= YOUR INSTRUCTIONS =
Below this line is a set of entries; quote exactly the lines from the line that contains "before | changed |" to the line that contains "72%, 52%, 40% |", both lines included.

——

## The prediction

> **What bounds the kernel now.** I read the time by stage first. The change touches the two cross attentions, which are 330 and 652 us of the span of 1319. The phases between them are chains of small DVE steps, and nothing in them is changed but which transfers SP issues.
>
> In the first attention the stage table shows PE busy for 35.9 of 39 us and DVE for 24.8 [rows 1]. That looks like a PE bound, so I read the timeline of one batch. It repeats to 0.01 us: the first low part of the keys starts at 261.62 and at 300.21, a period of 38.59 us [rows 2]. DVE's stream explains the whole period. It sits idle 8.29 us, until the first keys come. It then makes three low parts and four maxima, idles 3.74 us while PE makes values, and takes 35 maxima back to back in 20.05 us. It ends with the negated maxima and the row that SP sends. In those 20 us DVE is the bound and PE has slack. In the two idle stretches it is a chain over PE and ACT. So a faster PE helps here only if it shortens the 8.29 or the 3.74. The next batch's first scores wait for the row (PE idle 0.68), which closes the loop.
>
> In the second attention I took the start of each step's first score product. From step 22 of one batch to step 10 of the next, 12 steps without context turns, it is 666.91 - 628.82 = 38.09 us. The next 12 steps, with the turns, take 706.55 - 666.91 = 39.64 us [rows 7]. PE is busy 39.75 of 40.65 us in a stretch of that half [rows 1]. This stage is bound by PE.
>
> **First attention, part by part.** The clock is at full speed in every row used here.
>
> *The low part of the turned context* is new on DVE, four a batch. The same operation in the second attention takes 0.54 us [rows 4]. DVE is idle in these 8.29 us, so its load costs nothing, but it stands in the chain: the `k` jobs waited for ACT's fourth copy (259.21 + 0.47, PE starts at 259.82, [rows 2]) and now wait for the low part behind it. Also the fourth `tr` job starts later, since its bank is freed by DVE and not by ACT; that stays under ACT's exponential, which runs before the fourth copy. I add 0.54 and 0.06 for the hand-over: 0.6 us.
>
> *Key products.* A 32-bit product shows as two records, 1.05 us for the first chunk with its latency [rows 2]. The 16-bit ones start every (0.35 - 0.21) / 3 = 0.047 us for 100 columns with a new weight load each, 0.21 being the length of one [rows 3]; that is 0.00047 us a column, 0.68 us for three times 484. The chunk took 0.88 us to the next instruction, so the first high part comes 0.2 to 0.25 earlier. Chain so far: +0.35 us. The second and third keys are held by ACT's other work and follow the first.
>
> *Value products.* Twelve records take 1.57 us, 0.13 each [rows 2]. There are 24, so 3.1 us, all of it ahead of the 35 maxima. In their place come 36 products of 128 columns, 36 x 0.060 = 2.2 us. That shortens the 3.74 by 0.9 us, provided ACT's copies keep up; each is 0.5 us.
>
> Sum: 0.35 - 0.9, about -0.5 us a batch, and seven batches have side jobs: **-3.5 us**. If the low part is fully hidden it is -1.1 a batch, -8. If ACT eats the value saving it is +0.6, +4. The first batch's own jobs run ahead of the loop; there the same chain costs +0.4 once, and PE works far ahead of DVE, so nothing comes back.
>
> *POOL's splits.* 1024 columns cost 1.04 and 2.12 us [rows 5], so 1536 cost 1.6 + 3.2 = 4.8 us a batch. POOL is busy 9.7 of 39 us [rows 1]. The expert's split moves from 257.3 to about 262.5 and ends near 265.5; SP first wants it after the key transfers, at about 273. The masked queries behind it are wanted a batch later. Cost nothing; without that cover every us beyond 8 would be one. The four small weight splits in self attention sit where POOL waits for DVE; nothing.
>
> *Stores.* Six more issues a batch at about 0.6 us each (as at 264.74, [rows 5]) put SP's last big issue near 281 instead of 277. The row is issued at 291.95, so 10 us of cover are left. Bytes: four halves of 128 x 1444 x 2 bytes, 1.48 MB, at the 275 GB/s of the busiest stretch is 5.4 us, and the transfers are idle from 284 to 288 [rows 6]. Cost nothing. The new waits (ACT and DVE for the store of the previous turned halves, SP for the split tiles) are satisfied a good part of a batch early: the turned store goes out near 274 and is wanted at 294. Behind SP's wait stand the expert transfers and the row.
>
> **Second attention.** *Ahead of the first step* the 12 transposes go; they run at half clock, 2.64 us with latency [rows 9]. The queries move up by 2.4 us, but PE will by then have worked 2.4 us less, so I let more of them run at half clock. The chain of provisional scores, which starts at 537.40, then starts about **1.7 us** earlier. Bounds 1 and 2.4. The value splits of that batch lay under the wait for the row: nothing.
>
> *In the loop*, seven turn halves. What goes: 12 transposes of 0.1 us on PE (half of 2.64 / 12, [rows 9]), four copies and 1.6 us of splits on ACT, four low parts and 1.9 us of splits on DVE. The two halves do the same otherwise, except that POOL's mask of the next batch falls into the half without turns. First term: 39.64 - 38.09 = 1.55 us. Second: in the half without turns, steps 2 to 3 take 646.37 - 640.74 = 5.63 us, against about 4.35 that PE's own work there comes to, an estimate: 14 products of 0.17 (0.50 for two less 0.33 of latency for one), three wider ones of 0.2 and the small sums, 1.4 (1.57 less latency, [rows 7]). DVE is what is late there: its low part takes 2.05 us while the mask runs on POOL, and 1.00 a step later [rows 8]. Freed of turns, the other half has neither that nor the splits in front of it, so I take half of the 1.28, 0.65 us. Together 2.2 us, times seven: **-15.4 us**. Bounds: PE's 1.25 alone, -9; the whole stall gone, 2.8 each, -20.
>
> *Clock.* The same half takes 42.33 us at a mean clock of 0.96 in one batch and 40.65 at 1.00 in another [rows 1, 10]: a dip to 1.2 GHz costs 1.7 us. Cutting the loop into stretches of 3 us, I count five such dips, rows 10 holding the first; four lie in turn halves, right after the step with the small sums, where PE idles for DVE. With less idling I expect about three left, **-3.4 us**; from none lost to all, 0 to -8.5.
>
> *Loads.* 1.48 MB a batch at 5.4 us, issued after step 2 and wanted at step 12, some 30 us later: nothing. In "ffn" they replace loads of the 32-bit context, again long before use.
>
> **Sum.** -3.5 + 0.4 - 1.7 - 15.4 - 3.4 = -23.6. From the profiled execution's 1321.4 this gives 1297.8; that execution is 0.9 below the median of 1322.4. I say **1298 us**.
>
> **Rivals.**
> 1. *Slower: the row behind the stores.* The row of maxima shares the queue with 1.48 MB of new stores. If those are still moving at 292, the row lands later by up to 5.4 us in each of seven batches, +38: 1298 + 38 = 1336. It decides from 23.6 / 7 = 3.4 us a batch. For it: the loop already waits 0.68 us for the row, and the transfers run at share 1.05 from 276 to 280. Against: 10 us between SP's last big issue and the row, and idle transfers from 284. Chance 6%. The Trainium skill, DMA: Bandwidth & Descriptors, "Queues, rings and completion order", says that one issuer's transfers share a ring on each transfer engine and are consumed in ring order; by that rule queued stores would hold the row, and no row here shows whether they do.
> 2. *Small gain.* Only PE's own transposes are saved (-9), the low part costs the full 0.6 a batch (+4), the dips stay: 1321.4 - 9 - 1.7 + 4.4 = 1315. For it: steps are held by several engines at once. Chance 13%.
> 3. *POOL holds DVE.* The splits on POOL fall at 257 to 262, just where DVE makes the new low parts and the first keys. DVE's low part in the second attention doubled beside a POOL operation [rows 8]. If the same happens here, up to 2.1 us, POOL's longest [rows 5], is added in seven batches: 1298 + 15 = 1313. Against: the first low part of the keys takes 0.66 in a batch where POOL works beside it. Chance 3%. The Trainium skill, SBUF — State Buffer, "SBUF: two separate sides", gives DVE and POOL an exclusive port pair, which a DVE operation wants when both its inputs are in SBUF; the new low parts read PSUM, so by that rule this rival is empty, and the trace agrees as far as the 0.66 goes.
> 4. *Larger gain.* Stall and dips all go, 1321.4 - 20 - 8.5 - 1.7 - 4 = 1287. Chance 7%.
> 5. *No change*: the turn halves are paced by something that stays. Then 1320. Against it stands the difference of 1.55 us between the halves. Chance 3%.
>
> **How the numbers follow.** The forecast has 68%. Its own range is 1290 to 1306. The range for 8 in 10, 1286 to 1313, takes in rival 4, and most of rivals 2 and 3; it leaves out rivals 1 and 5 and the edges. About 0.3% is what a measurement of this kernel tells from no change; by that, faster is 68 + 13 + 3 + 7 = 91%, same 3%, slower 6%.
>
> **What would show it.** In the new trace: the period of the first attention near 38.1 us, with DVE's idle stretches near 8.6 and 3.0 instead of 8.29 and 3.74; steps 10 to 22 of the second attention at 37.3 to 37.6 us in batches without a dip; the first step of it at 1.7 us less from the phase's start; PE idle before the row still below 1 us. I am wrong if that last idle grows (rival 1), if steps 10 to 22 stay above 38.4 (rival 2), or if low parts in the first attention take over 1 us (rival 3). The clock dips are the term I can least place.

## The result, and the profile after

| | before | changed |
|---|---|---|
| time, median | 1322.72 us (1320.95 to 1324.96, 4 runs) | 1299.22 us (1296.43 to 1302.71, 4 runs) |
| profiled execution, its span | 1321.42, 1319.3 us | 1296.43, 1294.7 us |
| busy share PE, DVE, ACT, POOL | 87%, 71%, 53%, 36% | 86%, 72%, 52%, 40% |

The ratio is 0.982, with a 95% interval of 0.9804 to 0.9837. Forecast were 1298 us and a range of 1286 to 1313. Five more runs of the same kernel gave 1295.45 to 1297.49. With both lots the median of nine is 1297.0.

——

= SOLVED EXERCISE =
| | before | changed |
|---|---|---|
| time, median | 1322.72 us (1320.95 to 1324.96, 4 runs) | 1299.22 us (1296.43 to 1302.71, 4 runs) |
| profiled execution, its span | 1321.42, 1319.3 us | 1296.43, 1294.7 us |
| busy share PE, DVE, ACT, POOL | 87%, 71%, 53%, 36% | 86%, 72%, 52%, 40% |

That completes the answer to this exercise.